CONVICTIONS AND SENTENCES AFFIRMED.

J. Phillip Haney District Attorney Walter J. Senette, Jr. Assistant District Attorney St. Mary Parish Courthouse, 5th Floor Franklin, LA 70538 (337) 828-4100, Ext. 550 Counsel for Appellee: State of Louisiana Peggy J. Sullivan Louisiana Appellate Project P. O. Box 2806 Monroe, LA 71207-2806 (318) 388-4205 Counsel for Defendant/Appellant: Joseph Anthony Romero

Joseph Anthony Romero In Proper Person Louisiana State Penitentiary Camp D - Raven 1 - R/1 Angola, LA 70712 DECUIR, Judge.
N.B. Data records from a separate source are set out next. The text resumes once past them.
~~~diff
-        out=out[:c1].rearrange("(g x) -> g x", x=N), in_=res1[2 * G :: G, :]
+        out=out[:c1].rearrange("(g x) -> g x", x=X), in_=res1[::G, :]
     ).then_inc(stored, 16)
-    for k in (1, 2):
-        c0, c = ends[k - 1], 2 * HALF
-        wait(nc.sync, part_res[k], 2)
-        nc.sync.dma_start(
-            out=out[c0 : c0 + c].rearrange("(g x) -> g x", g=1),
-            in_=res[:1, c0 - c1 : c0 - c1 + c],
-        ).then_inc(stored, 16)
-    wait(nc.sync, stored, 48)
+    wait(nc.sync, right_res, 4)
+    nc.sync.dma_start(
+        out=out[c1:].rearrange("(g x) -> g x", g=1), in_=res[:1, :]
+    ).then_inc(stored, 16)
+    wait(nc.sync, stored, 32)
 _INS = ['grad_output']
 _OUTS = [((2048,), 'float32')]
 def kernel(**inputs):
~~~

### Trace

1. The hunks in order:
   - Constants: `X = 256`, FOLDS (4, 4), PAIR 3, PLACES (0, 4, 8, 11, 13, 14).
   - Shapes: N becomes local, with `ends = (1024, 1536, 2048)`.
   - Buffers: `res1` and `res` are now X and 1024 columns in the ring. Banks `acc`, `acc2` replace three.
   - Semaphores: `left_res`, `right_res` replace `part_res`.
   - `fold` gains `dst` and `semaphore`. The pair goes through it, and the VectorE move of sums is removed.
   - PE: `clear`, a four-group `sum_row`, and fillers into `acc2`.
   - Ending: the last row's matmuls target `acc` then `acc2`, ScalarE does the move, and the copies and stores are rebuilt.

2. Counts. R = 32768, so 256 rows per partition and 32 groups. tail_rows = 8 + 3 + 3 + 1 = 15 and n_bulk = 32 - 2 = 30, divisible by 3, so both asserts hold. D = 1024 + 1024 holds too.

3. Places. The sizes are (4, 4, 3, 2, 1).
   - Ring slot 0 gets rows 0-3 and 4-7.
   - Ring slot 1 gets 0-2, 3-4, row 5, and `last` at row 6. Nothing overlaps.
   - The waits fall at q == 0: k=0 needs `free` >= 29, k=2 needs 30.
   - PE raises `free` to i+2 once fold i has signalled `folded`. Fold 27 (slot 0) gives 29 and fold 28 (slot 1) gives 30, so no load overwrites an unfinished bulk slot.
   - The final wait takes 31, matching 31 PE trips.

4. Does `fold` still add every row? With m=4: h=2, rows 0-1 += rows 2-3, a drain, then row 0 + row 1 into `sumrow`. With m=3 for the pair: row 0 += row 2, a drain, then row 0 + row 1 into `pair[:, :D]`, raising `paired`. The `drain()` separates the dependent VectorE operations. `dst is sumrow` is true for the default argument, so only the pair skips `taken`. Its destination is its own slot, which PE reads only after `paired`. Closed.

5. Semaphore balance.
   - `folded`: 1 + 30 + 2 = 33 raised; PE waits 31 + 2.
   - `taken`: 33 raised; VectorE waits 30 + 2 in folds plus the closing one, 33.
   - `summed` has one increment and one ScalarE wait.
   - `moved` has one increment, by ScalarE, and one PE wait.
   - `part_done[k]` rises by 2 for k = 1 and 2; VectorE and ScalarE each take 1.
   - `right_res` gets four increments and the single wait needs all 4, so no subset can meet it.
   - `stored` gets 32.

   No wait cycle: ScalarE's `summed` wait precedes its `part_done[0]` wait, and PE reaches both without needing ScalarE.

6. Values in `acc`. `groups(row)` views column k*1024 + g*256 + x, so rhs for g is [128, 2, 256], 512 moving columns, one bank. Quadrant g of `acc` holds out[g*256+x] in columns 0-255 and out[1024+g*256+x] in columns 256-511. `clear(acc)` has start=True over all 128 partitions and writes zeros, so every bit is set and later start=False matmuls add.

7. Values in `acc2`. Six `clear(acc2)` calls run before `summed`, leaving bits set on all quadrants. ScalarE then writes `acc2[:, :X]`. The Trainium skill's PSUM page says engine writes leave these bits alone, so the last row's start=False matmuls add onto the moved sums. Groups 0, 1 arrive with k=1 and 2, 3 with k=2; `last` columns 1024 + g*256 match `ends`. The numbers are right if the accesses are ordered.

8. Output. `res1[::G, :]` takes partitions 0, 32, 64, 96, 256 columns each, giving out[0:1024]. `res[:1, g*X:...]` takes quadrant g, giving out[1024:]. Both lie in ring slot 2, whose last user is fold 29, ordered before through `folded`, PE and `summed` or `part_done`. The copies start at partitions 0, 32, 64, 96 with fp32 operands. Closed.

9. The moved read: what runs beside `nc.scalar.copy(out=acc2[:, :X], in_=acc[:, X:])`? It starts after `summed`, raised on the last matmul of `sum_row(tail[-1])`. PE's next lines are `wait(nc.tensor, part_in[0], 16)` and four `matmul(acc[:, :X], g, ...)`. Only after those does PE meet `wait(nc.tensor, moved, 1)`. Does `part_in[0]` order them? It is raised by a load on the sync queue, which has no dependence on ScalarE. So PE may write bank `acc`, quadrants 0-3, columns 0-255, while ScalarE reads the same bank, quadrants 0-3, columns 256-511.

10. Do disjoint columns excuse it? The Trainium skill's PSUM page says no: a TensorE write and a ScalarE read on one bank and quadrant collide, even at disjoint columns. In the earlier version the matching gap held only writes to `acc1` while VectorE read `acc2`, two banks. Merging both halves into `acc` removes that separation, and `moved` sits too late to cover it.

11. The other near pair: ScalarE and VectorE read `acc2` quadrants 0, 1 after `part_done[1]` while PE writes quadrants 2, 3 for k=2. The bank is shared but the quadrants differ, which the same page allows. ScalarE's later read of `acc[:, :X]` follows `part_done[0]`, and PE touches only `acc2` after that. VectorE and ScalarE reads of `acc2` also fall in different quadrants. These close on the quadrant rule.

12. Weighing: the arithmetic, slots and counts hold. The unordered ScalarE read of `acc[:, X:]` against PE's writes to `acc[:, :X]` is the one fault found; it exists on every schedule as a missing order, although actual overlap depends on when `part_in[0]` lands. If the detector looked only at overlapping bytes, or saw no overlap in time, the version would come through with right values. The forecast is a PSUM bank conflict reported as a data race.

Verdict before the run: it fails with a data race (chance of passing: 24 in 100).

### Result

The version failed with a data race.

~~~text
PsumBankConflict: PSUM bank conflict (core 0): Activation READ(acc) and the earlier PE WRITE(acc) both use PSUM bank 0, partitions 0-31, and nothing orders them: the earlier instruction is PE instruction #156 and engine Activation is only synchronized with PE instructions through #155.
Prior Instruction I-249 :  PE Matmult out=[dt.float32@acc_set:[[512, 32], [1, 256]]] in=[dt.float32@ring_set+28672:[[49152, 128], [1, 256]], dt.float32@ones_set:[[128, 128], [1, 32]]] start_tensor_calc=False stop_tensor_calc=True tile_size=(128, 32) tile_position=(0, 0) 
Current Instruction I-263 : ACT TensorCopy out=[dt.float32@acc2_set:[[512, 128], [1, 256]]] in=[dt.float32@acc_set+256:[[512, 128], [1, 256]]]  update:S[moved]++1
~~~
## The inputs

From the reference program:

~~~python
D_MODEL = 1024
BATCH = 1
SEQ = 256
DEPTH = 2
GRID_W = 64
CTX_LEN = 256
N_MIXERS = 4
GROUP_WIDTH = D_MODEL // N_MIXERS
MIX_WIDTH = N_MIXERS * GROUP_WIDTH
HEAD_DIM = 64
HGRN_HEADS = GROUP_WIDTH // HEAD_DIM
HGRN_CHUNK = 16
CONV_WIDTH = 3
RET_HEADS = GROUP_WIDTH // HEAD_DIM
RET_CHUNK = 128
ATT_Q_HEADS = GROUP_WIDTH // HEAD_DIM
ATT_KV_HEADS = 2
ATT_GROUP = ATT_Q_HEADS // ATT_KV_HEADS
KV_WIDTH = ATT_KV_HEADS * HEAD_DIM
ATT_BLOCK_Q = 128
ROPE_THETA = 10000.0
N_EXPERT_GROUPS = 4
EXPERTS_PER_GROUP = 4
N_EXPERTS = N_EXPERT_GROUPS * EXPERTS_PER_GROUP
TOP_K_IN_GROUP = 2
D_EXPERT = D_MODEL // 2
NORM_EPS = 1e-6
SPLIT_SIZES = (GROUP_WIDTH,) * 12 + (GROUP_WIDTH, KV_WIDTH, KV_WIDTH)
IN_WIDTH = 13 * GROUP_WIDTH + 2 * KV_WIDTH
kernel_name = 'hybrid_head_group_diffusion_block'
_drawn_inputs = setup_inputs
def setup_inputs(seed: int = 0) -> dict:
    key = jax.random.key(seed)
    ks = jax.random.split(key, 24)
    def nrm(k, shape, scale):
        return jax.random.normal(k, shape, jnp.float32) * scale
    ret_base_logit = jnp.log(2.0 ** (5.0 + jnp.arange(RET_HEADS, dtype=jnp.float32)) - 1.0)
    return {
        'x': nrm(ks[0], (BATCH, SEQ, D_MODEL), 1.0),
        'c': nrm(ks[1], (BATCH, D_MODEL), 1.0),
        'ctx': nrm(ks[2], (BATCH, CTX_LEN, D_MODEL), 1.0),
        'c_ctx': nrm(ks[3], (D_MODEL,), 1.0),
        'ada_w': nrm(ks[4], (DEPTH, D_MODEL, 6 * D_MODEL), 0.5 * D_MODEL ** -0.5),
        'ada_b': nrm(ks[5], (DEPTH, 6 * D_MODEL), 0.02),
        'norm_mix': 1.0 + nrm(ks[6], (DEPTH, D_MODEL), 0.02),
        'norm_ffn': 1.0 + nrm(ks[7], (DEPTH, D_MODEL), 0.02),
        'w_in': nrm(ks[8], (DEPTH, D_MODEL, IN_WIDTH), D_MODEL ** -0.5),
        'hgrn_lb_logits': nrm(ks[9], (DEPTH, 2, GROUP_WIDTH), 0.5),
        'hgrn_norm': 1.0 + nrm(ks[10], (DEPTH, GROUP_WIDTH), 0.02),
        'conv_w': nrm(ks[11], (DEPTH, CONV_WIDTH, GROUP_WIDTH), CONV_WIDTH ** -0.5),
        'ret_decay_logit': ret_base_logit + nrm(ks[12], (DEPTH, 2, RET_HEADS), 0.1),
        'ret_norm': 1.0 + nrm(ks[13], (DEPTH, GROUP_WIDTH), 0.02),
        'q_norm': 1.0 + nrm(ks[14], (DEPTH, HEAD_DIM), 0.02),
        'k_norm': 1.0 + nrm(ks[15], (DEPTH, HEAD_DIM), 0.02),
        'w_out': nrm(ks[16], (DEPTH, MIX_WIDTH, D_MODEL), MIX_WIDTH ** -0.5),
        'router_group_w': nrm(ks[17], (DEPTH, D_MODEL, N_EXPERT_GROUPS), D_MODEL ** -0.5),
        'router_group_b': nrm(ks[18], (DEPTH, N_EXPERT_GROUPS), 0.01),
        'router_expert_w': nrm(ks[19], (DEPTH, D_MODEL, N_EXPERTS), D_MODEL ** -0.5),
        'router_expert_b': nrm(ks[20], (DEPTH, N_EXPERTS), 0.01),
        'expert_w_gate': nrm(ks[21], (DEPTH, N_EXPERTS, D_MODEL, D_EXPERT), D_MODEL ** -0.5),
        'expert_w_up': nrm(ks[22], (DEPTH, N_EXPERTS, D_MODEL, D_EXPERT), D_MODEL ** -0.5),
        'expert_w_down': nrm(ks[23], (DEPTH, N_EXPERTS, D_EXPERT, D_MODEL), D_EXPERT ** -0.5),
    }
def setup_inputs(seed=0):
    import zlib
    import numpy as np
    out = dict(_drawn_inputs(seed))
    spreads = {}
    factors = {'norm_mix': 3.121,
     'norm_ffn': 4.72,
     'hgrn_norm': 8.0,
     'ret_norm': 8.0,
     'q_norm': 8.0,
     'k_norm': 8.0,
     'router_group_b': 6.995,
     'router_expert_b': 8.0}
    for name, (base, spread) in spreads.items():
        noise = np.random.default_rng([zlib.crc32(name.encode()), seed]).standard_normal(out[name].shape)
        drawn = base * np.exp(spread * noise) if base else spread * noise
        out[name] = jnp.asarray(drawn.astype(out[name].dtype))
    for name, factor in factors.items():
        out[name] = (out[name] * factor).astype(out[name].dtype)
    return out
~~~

Defendant, Joseph Anthony Romero, was convicted on three counts of

unauthorized use of a motor vehicle, in violation of La.R.S. 14:68.4, and two counts

of aggravated flight from an officer, in violation of La.R.S. 14:108.1. The court

sentenced Defendant to ten years at hard labor for each count of unauthorized use of

a motor vehicle and two years at hard labor for each count of aggravated flight from

an officer. The sentences were ordered to run consecutively.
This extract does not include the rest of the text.